Fabrication and optimization of freeze-dried isoniazid-loaded poly-<i>ε</i>-caprolactone nanoparticles

Background Microfluidic nanoprecipitation followed by freeze-drying would yield uniformly sized, stable nanoparticles by preserving their physicochemical property without compromising therapeutic performance. The isoniazid (INH)-loaded poly- ε -caprolactone (PCL) nanoparticles could be developed using a microfluidic technique for the management of tuberculosis. Experimental approach The INH-loaded nanoparticles were fabricated via a microreactor-assisted nanoprecipitation method and optimization using a design of experiments factorial design approach. The resulting INH-PCL nanoformulation was characterized for particle size, polydispersity index (PDI), zeta potential (surface charge), Fourier-transform infrared spectroscopy, differential scanning calorimetry, X-ray diffraction analysis and field emission scanning electron microscope. Key results The optimized nanoparticles exhibited an average particle size (248.4 ± 5.372 nm) and high encapsulation efficiency (82.26 ± 4.36 %). Thermal and spectroscopic analyses confirmed the absence of drug-polymer interactions, ensuring formulation integrity; stability studies under accelerated conditions demonstrated negligible changes in particle size, PDI, and zeta potential over the period of 6 months, indicating robust colloidal stability.
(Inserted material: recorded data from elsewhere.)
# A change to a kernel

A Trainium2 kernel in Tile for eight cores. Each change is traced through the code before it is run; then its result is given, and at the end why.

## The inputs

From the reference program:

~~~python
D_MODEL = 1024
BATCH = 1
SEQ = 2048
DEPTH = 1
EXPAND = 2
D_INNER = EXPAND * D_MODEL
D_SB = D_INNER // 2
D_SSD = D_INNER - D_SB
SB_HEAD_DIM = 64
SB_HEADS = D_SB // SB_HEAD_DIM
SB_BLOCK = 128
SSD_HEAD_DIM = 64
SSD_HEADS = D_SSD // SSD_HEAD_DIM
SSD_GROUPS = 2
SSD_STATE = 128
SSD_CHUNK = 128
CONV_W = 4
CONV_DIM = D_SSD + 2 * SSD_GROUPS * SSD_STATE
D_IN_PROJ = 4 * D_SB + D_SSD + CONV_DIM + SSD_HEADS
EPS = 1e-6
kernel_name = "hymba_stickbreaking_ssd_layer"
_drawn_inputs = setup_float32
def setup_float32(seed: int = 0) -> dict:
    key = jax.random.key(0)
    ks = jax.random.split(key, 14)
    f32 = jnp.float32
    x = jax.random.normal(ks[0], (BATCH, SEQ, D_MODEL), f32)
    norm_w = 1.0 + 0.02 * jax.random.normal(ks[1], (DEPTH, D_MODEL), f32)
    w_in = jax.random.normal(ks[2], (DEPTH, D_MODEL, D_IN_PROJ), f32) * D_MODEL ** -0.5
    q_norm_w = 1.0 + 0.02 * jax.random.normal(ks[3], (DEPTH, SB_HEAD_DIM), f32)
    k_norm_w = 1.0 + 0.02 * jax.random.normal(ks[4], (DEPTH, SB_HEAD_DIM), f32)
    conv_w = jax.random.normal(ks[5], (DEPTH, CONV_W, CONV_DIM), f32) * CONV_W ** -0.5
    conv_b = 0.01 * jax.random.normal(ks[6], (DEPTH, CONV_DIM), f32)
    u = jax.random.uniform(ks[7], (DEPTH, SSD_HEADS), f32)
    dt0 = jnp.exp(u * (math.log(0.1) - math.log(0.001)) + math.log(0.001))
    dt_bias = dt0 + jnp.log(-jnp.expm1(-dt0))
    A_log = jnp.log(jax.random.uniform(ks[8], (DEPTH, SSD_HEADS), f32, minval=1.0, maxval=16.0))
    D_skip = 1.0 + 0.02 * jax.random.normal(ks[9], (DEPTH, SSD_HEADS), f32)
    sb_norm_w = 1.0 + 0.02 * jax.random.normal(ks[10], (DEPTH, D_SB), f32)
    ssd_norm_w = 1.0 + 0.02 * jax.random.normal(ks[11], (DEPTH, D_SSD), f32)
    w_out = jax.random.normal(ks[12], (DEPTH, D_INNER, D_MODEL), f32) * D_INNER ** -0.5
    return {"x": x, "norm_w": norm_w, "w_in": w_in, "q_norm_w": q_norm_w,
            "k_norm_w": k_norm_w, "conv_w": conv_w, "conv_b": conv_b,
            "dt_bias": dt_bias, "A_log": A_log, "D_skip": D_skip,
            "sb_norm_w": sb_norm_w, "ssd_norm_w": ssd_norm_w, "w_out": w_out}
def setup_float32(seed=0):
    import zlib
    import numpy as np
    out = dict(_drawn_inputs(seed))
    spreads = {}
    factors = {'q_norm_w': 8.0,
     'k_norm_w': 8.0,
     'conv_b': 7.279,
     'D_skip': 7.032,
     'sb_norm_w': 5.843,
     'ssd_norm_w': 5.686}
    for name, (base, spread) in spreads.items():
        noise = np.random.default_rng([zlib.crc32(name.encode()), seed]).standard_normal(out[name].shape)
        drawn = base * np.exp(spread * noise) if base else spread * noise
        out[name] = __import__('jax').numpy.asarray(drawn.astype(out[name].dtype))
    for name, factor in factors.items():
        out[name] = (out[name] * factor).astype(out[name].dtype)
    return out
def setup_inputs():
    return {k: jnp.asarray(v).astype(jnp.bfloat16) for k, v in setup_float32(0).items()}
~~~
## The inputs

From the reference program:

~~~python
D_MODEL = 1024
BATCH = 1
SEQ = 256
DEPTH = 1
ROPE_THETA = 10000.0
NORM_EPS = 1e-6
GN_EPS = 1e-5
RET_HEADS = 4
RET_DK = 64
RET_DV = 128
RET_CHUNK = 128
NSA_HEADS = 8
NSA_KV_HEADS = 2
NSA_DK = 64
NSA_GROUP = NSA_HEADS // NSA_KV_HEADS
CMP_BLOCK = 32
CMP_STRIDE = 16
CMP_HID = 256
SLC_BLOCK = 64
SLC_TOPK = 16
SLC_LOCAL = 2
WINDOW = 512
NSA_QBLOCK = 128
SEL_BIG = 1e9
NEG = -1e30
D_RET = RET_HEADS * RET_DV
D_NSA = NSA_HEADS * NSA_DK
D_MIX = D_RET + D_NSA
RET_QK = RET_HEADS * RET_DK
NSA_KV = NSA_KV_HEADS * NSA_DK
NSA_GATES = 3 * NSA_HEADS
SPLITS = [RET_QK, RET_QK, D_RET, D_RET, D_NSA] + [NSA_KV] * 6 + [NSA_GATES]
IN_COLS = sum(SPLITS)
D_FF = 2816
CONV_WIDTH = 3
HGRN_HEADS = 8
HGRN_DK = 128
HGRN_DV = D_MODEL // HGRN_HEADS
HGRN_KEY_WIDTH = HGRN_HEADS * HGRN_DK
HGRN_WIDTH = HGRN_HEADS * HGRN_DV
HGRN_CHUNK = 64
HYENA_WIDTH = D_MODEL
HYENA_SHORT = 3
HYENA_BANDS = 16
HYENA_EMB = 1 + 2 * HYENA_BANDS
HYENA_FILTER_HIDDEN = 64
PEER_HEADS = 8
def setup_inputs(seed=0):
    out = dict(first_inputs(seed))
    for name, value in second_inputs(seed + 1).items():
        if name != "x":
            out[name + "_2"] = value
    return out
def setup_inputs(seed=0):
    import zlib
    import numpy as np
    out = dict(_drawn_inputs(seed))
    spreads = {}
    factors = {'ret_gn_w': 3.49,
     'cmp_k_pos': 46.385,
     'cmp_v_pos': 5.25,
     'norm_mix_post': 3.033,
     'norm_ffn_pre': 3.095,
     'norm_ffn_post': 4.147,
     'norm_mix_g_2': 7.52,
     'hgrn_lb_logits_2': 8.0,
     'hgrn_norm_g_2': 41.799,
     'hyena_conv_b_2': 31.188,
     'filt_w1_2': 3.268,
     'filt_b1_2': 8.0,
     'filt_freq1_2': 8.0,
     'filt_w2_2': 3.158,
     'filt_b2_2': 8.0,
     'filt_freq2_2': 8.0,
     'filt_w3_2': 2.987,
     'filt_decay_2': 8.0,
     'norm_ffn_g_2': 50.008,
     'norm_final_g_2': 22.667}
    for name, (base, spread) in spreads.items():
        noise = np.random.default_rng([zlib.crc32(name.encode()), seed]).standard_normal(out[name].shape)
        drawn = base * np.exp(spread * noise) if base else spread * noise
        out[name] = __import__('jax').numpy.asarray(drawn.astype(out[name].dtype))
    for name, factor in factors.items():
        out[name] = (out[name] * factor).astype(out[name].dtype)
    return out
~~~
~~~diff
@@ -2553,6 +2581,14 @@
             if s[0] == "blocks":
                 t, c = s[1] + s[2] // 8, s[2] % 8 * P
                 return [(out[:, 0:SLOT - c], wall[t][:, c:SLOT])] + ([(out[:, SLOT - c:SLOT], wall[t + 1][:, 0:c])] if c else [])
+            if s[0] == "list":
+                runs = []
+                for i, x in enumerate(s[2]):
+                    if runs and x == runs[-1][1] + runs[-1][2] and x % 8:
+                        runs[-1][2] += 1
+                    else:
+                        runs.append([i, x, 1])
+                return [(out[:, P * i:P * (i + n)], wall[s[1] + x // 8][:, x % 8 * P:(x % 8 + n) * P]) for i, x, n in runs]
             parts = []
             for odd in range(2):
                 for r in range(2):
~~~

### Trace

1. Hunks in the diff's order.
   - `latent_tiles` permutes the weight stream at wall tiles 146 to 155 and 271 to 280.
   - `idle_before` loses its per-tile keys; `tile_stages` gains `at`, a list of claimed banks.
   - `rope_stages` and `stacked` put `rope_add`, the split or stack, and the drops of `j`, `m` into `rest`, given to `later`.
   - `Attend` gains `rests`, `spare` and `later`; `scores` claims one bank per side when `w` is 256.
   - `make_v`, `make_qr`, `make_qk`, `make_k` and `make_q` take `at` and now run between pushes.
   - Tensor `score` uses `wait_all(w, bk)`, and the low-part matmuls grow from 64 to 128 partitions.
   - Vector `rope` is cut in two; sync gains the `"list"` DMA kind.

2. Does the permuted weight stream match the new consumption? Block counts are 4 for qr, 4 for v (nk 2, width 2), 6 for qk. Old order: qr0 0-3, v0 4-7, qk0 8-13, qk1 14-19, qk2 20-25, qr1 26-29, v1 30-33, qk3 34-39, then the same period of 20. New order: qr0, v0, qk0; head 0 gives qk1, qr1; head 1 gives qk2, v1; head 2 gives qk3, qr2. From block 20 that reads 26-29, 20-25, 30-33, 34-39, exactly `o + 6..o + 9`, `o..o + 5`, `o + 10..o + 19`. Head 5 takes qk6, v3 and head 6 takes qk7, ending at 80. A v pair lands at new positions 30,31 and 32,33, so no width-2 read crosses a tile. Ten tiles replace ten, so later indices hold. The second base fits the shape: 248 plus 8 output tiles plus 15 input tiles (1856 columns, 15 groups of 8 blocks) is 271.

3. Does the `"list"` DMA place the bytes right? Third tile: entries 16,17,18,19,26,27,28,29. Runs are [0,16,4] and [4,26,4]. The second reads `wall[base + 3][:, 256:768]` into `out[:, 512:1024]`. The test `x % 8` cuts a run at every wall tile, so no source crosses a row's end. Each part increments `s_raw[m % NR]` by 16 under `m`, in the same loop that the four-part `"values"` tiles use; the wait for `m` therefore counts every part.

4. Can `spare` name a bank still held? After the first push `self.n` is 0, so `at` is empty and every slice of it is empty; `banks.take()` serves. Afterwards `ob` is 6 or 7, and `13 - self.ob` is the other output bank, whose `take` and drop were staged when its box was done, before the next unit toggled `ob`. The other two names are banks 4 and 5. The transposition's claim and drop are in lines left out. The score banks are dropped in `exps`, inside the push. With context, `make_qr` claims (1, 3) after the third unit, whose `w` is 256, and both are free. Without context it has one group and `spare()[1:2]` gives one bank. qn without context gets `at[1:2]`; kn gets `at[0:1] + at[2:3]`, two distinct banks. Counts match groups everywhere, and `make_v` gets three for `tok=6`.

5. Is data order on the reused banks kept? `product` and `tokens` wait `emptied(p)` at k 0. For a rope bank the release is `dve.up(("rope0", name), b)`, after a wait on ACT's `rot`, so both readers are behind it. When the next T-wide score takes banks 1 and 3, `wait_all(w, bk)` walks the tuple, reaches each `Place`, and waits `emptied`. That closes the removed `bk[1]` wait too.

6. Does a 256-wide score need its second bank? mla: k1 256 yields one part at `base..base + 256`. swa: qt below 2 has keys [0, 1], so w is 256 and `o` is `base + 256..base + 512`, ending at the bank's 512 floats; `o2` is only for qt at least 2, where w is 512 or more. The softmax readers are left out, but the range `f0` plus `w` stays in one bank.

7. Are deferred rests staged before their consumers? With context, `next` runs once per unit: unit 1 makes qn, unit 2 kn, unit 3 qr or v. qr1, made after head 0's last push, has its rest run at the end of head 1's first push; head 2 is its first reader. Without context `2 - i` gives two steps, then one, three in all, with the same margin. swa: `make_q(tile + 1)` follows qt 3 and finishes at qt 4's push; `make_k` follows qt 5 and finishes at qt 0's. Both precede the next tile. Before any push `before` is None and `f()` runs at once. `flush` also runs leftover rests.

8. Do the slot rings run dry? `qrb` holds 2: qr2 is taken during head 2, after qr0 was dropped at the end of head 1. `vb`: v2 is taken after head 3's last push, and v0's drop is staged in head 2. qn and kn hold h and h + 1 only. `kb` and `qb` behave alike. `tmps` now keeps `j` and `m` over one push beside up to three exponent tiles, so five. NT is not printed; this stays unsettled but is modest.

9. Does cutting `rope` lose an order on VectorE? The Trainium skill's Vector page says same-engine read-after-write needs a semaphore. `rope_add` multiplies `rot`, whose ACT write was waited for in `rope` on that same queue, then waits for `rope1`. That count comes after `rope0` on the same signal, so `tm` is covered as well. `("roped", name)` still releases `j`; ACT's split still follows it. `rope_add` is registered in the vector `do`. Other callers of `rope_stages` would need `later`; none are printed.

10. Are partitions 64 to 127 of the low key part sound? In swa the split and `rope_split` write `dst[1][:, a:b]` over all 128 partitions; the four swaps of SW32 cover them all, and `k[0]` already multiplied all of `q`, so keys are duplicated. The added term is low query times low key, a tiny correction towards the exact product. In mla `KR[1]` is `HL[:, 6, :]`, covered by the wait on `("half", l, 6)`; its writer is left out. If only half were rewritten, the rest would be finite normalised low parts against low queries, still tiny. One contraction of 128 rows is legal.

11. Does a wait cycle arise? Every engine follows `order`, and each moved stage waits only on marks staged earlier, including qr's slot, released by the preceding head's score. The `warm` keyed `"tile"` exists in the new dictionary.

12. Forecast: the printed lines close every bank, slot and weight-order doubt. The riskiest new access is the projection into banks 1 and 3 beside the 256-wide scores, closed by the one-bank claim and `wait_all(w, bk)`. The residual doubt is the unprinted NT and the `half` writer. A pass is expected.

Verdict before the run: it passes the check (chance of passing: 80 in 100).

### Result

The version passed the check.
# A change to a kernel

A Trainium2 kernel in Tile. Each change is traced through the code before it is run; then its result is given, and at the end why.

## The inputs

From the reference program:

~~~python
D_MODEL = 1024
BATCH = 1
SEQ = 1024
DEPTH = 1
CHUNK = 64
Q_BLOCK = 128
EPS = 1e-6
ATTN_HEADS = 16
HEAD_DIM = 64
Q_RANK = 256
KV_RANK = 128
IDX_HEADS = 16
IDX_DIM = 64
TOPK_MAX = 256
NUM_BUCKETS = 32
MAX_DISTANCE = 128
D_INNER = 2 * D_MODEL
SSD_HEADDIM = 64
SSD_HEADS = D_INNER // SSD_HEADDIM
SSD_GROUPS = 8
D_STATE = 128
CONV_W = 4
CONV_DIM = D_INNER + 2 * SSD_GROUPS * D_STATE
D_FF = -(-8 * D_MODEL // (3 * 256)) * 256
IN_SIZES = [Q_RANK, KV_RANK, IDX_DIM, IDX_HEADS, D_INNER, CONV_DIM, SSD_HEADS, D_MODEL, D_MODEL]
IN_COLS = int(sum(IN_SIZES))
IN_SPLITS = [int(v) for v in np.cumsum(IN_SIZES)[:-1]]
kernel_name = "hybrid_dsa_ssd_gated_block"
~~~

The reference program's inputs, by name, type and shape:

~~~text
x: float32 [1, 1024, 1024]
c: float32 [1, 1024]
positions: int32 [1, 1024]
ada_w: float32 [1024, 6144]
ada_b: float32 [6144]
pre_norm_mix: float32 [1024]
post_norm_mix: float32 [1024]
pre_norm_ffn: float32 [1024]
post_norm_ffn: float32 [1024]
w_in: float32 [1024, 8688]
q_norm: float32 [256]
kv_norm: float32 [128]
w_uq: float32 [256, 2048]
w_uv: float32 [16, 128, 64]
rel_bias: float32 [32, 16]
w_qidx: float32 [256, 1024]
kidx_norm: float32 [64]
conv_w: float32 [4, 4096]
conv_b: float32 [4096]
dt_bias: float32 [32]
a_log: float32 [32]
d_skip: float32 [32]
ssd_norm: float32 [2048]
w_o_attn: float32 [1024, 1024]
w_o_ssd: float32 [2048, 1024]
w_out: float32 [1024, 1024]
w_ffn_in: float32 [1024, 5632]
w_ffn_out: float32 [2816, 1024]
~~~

A scanning electron microscopy study revealed rod-shaped nanoparticles with smooth surfaces. Lyophilization (freeze-drying) enhanced long-term stability, yielding a readily re-dispersible powder (reconstitution index ~1.066). Following diffusion-controlled kinetics, in vitro drug release studies in phosphate buffer saline (pH 7.4) showed sustained drug release (92.45 % cumulative release over 48 h). Conclusion Our results confirm that the INH-loaded PCL nanoformulation combines excellent stability, high drug-loading capacity, and sustained release, key attributes of effective tuberculosis therapy.